*** Opening of DATASET RECORDS ***

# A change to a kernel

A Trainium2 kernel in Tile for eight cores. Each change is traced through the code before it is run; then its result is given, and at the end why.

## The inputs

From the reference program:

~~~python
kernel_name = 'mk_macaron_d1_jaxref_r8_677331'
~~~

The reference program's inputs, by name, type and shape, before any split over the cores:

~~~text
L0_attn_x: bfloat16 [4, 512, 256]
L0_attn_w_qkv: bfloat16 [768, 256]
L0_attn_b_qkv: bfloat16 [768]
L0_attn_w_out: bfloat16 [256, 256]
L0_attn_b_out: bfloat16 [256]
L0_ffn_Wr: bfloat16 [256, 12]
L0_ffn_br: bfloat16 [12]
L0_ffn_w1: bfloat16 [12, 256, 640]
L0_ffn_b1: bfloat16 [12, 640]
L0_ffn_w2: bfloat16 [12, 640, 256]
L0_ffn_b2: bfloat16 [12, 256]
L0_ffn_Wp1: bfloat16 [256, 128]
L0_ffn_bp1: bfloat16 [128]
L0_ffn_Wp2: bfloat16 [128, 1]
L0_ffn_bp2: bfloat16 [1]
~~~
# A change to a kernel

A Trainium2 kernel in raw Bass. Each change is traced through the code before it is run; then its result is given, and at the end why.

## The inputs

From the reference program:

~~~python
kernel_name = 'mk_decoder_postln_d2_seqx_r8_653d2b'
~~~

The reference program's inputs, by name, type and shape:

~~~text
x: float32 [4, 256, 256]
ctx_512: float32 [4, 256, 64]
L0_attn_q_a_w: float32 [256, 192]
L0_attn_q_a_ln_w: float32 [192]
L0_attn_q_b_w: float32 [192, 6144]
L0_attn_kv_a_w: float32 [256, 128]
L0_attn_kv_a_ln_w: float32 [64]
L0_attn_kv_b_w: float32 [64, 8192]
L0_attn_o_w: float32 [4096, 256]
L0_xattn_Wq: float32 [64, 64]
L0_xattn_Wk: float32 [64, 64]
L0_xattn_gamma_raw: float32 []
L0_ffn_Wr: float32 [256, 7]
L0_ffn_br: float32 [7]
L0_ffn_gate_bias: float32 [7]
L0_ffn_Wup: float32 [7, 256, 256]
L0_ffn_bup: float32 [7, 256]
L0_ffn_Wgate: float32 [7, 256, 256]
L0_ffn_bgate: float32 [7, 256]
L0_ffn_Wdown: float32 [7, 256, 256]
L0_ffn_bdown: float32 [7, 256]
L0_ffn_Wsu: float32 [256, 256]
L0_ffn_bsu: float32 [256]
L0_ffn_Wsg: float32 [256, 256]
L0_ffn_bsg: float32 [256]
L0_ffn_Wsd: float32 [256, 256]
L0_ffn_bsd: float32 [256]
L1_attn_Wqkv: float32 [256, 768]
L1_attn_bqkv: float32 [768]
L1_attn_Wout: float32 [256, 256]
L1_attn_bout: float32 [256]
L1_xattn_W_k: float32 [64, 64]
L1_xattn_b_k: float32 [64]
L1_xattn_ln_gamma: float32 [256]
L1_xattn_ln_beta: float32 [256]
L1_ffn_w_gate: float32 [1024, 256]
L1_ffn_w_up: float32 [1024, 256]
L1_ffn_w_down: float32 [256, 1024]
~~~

*** Close of DATASET RECORDS ***
*** Opening of DATASET RECORDS ***

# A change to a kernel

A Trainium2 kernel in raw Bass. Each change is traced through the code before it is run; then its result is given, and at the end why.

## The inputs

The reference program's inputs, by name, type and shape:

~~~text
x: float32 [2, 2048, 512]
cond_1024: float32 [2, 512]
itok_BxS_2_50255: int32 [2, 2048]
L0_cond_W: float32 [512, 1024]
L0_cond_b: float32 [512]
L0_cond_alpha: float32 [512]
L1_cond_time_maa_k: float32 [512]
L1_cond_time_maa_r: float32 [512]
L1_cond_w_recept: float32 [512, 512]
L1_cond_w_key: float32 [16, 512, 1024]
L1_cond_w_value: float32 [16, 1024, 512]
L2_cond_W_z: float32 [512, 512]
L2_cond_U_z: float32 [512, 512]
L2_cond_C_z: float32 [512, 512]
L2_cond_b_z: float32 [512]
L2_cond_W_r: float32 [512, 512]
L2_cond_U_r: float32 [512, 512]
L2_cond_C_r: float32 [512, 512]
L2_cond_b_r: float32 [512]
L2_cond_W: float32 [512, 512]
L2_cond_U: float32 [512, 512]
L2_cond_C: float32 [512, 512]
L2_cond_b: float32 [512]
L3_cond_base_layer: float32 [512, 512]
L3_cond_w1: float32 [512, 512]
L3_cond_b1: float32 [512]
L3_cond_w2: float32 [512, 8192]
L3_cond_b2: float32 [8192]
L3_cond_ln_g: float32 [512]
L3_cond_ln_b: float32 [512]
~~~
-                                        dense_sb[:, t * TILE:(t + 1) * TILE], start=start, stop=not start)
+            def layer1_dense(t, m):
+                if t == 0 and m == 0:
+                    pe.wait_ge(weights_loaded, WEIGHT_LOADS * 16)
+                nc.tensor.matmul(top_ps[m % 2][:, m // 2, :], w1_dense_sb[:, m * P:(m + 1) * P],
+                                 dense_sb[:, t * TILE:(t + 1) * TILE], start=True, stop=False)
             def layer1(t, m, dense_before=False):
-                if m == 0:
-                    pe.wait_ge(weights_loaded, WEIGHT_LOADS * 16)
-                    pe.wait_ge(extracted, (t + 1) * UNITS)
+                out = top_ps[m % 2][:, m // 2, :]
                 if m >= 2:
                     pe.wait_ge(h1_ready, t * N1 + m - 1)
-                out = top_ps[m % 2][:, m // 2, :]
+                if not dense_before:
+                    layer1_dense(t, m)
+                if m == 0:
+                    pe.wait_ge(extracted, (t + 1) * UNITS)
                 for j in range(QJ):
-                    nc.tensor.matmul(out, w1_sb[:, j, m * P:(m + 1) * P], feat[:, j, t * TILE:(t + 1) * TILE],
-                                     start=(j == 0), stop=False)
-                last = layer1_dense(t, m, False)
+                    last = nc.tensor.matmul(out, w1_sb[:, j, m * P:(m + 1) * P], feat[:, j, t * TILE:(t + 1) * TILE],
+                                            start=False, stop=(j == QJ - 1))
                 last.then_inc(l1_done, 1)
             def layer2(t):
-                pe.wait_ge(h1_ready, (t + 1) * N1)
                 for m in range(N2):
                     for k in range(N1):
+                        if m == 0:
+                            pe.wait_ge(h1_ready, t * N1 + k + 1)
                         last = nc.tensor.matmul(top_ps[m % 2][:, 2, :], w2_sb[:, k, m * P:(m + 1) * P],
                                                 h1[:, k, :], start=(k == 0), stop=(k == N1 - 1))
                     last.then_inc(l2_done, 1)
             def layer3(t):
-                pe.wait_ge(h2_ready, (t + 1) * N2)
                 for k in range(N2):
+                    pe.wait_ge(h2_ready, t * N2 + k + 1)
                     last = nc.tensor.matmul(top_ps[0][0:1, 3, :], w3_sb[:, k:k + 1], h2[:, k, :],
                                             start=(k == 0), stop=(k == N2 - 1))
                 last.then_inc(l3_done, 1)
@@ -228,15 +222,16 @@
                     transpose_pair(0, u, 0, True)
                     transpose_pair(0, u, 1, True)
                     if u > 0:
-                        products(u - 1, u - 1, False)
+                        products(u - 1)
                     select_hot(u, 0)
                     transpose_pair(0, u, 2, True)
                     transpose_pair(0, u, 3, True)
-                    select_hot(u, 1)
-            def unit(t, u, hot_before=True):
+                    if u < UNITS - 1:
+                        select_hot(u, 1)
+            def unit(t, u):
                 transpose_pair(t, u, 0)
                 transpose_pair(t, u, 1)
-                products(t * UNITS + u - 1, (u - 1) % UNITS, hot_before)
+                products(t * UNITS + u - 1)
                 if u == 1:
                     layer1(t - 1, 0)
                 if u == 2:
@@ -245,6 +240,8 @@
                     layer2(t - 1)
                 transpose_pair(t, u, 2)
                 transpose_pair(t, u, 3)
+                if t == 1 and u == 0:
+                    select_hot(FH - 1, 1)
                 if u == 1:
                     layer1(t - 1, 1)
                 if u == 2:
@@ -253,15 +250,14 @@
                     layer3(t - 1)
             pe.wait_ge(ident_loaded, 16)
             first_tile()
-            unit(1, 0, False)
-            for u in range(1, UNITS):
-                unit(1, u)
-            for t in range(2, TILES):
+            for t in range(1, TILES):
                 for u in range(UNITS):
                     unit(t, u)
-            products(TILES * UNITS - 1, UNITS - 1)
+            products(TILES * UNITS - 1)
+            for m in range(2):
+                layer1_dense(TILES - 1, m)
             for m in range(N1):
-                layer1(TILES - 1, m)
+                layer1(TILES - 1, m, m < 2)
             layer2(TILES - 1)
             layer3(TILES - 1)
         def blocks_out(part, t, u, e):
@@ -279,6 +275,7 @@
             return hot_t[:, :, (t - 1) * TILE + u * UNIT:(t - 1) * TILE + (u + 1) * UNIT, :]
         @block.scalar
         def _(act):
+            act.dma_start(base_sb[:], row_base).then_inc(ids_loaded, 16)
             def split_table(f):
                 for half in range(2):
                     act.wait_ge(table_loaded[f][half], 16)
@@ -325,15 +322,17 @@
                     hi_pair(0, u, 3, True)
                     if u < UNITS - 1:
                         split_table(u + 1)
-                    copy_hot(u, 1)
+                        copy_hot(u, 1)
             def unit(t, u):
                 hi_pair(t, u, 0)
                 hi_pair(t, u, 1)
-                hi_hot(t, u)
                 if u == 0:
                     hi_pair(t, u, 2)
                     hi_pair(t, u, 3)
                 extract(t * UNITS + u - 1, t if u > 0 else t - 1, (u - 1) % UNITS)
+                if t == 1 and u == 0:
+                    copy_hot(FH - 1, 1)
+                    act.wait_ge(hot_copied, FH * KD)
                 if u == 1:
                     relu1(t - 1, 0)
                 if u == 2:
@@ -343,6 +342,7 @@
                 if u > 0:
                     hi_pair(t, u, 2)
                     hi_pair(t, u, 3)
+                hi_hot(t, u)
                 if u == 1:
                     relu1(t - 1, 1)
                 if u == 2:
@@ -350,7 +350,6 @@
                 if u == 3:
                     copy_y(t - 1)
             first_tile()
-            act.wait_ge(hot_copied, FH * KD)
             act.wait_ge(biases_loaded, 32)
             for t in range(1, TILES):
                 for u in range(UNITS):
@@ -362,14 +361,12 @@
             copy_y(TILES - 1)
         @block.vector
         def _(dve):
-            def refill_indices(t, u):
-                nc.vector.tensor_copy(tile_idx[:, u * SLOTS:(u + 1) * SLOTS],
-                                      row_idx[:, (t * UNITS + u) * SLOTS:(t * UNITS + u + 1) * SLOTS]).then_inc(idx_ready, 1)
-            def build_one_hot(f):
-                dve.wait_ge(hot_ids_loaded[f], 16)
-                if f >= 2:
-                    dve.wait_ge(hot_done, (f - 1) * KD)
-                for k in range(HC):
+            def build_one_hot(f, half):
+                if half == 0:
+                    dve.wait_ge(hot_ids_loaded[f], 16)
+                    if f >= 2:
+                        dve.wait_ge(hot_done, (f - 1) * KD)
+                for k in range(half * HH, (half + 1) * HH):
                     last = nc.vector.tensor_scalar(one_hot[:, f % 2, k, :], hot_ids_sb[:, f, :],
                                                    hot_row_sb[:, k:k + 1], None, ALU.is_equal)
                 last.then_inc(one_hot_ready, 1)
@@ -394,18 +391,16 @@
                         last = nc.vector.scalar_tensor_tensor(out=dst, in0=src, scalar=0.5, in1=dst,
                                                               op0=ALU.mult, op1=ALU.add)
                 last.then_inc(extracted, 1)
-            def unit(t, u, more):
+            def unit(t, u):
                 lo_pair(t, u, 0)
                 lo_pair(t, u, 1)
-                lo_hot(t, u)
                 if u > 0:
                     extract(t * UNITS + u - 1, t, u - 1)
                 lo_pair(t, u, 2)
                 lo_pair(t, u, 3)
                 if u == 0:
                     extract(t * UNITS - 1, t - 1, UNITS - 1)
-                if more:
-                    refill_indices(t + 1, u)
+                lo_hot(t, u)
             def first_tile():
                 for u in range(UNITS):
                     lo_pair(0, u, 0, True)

*** Close of DATASET RECORDS ***
*** Opening of DATASET RECORDS ***

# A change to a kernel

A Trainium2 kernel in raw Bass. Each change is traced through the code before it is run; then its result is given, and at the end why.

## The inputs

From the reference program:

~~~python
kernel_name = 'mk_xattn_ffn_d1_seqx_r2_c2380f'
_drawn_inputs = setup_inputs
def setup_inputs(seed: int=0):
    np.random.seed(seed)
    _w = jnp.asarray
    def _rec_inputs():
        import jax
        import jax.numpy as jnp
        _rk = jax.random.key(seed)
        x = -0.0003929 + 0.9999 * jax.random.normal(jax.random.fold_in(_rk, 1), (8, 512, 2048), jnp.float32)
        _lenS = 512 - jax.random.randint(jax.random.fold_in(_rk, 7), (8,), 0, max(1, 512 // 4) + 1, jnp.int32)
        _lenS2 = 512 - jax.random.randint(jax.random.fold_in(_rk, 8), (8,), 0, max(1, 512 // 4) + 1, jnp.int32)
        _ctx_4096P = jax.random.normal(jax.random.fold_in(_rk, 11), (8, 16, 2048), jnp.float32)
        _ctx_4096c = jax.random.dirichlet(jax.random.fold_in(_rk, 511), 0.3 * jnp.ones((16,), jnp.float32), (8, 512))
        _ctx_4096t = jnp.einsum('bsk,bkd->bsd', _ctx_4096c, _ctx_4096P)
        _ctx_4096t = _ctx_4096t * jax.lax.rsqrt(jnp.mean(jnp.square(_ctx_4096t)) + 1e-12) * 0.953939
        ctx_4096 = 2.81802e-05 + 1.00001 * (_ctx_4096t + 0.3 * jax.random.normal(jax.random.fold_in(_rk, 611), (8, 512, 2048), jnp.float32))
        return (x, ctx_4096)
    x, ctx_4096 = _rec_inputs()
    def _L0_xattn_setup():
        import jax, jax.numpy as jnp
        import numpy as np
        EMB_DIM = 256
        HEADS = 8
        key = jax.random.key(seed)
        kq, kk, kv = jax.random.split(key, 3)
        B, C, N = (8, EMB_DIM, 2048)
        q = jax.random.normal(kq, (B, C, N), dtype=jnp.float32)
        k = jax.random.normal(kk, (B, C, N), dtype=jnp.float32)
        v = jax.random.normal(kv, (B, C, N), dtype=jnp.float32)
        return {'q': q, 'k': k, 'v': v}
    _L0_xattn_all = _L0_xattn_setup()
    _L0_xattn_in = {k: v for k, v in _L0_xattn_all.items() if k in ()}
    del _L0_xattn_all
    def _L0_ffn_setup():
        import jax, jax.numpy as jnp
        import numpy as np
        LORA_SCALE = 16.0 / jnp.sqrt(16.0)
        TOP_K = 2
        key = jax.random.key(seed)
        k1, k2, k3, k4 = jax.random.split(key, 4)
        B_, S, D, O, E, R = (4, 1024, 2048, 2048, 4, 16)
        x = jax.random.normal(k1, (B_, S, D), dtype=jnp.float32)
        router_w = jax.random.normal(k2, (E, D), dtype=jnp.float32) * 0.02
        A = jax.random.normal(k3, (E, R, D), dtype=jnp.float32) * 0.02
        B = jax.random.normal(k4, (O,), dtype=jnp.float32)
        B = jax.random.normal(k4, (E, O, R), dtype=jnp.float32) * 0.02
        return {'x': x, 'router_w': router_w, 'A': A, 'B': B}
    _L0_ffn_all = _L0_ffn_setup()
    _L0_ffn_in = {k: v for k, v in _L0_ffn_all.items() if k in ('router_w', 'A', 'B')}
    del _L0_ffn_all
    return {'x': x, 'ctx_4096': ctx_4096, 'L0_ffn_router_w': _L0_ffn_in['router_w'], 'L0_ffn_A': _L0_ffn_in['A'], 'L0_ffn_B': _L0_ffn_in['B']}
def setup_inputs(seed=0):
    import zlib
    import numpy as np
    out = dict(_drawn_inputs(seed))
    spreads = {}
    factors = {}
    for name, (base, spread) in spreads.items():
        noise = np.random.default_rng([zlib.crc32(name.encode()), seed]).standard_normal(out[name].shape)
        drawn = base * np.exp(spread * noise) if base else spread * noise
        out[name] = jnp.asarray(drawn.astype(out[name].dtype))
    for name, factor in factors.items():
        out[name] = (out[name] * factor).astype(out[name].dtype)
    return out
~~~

*** Close of DATASET RECORDS ***

▸ **BRIEF**: Once the lines of the entries containing the word "extracted" have been counted, report the number alone.

▸ **EXPECTED ANSWER**: 3